The MSI is currently in a narrow, bullish trending market state, with prices closing well above support and extended targets. Extended targets printed consistently throughout the session, beginning at @ noon on the 24th and continuing all day today. This implies a strong participation by the “herd” keeping the Santa rally going. And like Tuesday, SPY moved steadily higher off support at $600 all session. The MSI has not rescaled since Tuesday potentially indicating a developing topping formation near major overhead resistance. The MSI range remains narrow, but as long as extended targets continue printing, the market is likely to push higher.
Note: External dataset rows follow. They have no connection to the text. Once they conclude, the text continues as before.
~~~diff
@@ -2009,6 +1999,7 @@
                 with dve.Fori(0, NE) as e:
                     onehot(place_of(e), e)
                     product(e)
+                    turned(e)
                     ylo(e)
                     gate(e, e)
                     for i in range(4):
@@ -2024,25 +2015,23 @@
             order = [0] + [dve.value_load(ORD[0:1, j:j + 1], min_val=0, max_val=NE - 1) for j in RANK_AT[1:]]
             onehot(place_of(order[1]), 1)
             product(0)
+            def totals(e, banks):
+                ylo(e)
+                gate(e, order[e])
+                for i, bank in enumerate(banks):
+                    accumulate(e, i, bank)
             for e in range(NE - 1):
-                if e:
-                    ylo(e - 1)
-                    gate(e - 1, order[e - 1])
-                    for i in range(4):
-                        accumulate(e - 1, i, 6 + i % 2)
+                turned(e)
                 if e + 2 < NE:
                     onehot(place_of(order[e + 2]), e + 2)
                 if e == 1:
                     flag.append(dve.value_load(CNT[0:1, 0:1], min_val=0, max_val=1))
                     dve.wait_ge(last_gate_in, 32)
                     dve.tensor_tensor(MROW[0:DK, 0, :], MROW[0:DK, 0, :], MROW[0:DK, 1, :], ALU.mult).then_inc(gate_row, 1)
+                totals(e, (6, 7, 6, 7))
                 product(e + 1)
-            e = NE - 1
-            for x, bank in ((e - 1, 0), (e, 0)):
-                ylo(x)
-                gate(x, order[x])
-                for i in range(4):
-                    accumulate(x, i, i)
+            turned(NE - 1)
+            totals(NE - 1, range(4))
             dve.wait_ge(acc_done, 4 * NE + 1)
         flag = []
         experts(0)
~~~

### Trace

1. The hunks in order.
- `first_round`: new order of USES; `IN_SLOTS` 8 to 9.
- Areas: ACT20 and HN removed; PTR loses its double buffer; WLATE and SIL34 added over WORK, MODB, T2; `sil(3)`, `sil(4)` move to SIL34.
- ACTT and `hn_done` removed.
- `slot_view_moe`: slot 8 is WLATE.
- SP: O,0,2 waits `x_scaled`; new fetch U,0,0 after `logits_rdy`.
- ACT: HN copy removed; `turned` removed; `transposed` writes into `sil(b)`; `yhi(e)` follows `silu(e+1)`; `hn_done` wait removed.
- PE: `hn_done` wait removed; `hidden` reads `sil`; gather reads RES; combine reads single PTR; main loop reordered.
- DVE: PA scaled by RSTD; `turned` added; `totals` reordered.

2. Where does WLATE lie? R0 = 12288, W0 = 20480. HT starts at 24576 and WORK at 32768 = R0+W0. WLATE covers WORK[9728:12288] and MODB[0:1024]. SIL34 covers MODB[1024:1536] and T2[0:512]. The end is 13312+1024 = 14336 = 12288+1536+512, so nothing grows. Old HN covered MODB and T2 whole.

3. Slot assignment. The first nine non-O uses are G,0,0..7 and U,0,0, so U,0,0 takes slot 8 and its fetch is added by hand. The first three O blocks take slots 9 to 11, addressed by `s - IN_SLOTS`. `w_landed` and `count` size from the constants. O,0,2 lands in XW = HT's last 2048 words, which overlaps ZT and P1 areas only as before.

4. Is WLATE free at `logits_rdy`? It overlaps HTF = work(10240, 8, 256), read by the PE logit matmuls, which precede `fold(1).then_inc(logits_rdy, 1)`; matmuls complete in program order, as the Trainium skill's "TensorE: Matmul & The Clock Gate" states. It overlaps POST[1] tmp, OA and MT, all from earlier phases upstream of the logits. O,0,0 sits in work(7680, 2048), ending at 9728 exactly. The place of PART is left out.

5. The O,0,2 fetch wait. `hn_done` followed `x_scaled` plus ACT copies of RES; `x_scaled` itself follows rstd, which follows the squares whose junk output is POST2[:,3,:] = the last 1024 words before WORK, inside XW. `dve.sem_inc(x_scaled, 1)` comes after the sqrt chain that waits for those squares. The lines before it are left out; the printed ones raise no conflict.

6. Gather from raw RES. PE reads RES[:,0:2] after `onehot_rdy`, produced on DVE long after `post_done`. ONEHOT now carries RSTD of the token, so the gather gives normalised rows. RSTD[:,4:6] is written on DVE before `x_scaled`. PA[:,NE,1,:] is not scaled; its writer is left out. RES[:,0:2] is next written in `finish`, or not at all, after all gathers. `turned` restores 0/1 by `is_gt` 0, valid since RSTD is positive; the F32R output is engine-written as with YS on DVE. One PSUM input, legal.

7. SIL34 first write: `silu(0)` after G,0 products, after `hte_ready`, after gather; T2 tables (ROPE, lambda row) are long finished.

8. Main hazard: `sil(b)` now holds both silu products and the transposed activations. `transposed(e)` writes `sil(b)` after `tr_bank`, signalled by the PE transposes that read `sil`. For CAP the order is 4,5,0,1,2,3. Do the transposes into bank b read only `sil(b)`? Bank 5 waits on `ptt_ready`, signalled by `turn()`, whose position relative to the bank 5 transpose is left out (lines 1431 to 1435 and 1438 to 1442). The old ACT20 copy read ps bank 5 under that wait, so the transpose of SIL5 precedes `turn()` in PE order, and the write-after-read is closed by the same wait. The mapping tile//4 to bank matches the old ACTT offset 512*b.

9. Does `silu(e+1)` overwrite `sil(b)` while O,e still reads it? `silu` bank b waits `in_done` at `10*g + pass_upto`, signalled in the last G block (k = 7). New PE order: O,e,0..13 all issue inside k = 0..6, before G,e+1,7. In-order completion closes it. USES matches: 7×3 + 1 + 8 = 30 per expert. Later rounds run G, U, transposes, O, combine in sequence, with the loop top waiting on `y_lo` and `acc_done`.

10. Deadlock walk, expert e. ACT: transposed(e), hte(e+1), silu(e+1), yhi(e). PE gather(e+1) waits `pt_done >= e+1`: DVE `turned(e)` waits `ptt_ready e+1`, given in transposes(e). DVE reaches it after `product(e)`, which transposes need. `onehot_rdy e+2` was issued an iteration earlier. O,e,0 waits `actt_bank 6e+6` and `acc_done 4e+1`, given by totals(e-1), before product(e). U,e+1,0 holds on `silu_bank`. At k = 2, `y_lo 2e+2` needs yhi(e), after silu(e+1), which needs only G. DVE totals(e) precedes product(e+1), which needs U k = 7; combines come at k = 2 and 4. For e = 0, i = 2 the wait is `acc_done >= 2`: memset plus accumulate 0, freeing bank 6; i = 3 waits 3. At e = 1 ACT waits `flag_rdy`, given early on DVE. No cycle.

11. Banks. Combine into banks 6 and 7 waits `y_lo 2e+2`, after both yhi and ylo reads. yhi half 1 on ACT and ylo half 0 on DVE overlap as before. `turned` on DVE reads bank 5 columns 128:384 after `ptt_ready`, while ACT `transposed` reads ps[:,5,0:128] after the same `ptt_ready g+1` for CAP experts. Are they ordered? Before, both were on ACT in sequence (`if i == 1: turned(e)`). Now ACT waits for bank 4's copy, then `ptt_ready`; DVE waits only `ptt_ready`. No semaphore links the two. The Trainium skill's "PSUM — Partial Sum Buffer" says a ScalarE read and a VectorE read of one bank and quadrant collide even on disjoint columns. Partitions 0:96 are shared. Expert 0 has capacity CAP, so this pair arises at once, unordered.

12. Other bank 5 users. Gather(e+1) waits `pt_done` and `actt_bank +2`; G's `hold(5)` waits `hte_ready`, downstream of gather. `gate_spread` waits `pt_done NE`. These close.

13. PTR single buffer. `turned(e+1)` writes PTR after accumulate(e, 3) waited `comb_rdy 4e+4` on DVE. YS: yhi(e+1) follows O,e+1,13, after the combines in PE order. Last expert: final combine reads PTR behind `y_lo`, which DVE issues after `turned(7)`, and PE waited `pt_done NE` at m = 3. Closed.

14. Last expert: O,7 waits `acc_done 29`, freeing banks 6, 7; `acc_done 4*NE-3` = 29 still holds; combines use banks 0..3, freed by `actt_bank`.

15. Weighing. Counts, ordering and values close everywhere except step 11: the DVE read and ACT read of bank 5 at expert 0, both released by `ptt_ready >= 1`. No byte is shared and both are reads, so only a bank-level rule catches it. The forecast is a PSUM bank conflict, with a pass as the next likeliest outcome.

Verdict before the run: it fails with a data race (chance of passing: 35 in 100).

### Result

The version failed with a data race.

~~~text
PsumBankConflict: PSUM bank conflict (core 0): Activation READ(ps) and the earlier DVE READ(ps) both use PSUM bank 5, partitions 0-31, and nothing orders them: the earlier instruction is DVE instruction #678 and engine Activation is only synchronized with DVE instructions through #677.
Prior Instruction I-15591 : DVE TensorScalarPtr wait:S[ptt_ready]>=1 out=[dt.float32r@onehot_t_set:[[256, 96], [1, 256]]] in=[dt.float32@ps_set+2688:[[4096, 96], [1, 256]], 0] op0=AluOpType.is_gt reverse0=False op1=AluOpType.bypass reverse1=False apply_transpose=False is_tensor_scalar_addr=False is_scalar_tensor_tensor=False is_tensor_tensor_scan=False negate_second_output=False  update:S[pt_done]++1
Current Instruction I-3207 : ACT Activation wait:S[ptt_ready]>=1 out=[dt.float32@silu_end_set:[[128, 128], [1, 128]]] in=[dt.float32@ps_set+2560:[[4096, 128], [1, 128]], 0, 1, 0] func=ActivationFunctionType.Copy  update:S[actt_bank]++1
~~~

MSI support remains $593.92 and lower at $592.36.
Key Levels and Market Movements:
With SPY once again opening above extended targets in a bullish MSI state, prices drifted higher from major support at $600 throughout the session. We remain in artificial, low volume holiday trading which will last until next Thursday. These are not normal conditions since most institutional money is out of the market enjoying the holiday. We remain in the Santa Rally window until the end of next week and the bull case is simply that the market trending higher continues until the end of next week. The herd, or what little of it is left in the market, continues to push prices up against major overhead resistance. Note the $600 to $601 level is setting up to be the new battleground between the bulls and the bears. Above $600 price moves higher while below, price moves lower. But markets often reserve the real bear case for the start of January, and that will likely be the case this year as well. Those with long books should consider buying some end of January Puts to protect your portfolio. At the open after drifting lower overnight, SPY found major support at $599, a level identified in the premarket analysis, and moved higher during the morning session to $601.50, another level correctly identified in the premarket analysis. Once there SPY traded sideways all day as this battleground is establishing itself as a difficult barrier to higher prices. There was only one trade long today from the $599 level at 9:50 am on a less than perfect failed breakdown. While the range today was quite narrow, this was the one and done trade given extended targets kept us out of any mean reversion shorts…a wise decision aided by the MSI given the market did not sell off materially all day. At the close, extended targets remained intact, signaling the potential for further gains on Friday. The MSI continues to provide actionable levels for entries and exits, helping traders remain on the right side of the market. We highly recommend integrating the MSI into your trading toolbox to maximize long-term success.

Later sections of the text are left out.